• **Task objective**
Spot each line in the data below containing "NCLS" and copy it.

• **Records for this exercise**
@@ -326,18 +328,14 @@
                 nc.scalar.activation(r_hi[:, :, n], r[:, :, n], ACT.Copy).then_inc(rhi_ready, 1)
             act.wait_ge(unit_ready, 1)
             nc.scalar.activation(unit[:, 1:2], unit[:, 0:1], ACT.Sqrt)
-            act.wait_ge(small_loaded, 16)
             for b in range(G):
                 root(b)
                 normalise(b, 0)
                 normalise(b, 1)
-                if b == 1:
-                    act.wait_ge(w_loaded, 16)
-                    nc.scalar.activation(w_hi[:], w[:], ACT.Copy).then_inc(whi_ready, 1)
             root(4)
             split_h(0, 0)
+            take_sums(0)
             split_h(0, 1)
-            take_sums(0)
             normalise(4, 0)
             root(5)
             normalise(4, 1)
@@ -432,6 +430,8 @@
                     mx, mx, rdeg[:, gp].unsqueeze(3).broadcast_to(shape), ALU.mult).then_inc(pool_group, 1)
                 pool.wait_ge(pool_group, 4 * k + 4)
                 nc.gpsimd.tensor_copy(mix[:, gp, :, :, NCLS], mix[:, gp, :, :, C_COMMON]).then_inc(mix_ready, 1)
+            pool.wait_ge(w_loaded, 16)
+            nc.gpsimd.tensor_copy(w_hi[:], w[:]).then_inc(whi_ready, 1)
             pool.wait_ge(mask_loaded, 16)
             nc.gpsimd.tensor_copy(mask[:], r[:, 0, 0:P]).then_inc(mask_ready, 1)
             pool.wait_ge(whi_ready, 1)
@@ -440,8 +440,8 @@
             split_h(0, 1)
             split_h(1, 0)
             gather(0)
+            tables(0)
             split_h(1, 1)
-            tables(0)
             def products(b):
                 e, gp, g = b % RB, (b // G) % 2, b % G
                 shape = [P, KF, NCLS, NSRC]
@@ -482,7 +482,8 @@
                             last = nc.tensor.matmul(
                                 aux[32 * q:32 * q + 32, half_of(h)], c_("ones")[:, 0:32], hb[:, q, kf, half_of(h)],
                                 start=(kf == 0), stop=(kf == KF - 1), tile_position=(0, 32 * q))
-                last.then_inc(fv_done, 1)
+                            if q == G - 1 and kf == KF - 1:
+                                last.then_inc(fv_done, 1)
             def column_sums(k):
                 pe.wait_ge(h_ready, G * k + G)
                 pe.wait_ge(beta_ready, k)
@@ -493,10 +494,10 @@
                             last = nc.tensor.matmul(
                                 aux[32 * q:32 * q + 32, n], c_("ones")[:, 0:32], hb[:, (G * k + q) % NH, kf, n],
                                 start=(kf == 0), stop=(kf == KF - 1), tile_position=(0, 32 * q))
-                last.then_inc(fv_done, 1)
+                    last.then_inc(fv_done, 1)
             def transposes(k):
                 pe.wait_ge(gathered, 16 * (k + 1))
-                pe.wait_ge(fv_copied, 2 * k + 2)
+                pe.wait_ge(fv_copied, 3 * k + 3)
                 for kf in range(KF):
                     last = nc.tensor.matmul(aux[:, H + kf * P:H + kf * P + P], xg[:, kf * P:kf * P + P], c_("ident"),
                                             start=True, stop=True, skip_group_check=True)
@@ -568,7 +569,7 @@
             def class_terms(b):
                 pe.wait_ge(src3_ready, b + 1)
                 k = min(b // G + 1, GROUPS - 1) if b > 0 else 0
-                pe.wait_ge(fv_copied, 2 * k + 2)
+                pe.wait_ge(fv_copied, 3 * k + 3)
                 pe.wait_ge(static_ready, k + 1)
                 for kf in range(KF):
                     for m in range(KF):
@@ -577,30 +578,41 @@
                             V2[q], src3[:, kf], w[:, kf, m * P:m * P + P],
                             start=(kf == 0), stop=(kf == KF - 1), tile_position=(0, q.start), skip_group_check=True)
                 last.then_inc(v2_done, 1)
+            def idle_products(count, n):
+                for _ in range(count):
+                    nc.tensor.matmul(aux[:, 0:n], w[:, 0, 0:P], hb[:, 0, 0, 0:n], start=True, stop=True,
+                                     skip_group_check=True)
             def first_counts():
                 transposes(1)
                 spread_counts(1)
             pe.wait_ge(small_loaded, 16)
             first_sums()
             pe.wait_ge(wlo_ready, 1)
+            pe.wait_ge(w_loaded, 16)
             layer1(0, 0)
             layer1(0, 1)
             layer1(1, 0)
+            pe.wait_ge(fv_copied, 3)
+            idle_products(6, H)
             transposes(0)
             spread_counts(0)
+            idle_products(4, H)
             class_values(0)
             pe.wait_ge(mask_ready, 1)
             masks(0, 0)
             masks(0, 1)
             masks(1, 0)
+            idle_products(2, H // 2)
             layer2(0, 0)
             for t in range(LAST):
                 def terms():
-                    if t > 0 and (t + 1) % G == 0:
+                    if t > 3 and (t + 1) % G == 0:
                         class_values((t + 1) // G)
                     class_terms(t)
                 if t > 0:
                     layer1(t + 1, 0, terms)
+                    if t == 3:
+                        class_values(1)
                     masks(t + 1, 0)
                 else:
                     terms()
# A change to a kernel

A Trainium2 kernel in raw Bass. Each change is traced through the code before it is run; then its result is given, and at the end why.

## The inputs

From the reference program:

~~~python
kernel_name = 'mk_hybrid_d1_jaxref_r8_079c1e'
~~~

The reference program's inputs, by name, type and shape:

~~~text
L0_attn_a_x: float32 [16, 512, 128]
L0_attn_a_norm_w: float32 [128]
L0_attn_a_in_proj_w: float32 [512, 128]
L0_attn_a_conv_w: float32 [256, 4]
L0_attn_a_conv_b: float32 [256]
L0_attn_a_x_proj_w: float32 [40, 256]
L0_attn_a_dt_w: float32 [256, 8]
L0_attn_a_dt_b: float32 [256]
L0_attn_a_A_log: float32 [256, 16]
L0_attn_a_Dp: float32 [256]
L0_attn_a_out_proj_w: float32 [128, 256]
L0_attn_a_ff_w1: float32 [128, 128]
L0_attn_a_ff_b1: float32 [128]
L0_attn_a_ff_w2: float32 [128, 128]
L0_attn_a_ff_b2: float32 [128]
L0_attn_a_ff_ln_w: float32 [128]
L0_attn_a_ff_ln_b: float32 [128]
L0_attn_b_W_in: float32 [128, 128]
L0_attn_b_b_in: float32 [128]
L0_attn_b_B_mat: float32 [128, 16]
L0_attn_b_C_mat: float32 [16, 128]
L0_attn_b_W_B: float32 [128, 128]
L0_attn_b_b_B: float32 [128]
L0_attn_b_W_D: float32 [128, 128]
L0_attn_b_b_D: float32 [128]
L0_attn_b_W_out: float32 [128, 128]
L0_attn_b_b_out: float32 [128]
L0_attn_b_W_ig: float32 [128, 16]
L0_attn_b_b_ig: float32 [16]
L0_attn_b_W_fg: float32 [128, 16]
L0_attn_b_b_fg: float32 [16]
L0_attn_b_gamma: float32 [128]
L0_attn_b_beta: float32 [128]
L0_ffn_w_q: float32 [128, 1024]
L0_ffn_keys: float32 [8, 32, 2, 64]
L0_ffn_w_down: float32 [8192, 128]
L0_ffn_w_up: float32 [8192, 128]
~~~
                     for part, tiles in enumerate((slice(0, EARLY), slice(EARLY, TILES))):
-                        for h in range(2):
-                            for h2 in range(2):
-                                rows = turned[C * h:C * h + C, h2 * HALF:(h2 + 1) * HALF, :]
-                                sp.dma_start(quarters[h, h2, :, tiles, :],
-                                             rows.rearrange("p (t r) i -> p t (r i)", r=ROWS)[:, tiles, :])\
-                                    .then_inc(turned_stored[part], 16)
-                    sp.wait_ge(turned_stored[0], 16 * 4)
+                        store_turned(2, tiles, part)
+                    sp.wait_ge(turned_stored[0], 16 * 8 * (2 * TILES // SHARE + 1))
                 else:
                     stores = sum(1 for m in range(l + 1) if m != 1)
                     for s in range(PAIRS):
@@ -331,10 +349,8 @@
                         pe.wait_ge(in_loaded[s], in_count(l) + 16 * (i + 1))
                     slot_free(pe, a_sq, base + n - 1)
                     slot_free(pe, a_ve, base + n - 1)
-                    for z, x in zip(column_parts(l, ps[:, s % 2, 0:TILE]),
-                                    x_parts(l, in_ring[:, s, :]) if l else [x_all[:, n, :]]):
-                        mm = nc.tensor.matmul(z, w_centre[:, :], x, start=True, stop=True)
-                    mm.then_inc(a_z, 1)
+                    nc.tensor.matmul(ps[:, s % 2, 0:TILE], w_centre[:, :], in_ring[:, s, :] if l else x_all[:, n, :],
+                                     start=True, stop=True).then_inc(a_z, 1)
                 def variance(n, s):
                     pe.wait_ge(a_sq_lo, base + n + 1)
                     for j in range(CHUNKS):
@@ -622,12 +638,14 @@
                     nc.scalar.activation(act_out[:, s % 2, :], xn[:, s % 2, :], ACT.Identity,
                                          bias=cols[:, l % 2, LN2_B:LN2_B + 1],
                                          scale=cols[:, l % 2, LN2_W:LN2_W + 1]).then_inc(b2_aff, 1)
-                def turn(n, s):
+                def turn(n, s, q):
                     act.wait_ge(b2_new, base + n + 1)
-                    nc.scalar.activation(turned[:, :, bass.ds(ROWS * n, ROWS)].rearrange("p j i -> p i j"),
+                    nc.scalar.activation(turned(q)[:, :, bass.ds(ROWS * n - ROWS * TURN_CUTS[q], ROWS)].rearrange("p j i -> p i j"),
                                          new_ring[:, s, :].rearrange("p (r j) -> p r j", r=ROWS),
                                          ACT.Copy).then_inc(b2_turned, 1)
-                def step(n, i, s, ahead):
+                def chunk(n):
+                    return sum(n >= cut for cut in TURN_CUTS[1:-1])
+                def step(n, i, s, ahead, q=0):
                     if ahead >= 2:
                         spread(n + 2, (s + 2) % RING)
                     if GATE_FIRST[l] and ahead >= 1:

• **Answer area**
                 nc.gpsimd.tensor_copy(mix[:, gp, :, :, NCLS], mix[:, gp, :, :, C_COMMON]).then_inc(mix_ready, 1)
                 shape = [P, KF, NCLS, NSRC]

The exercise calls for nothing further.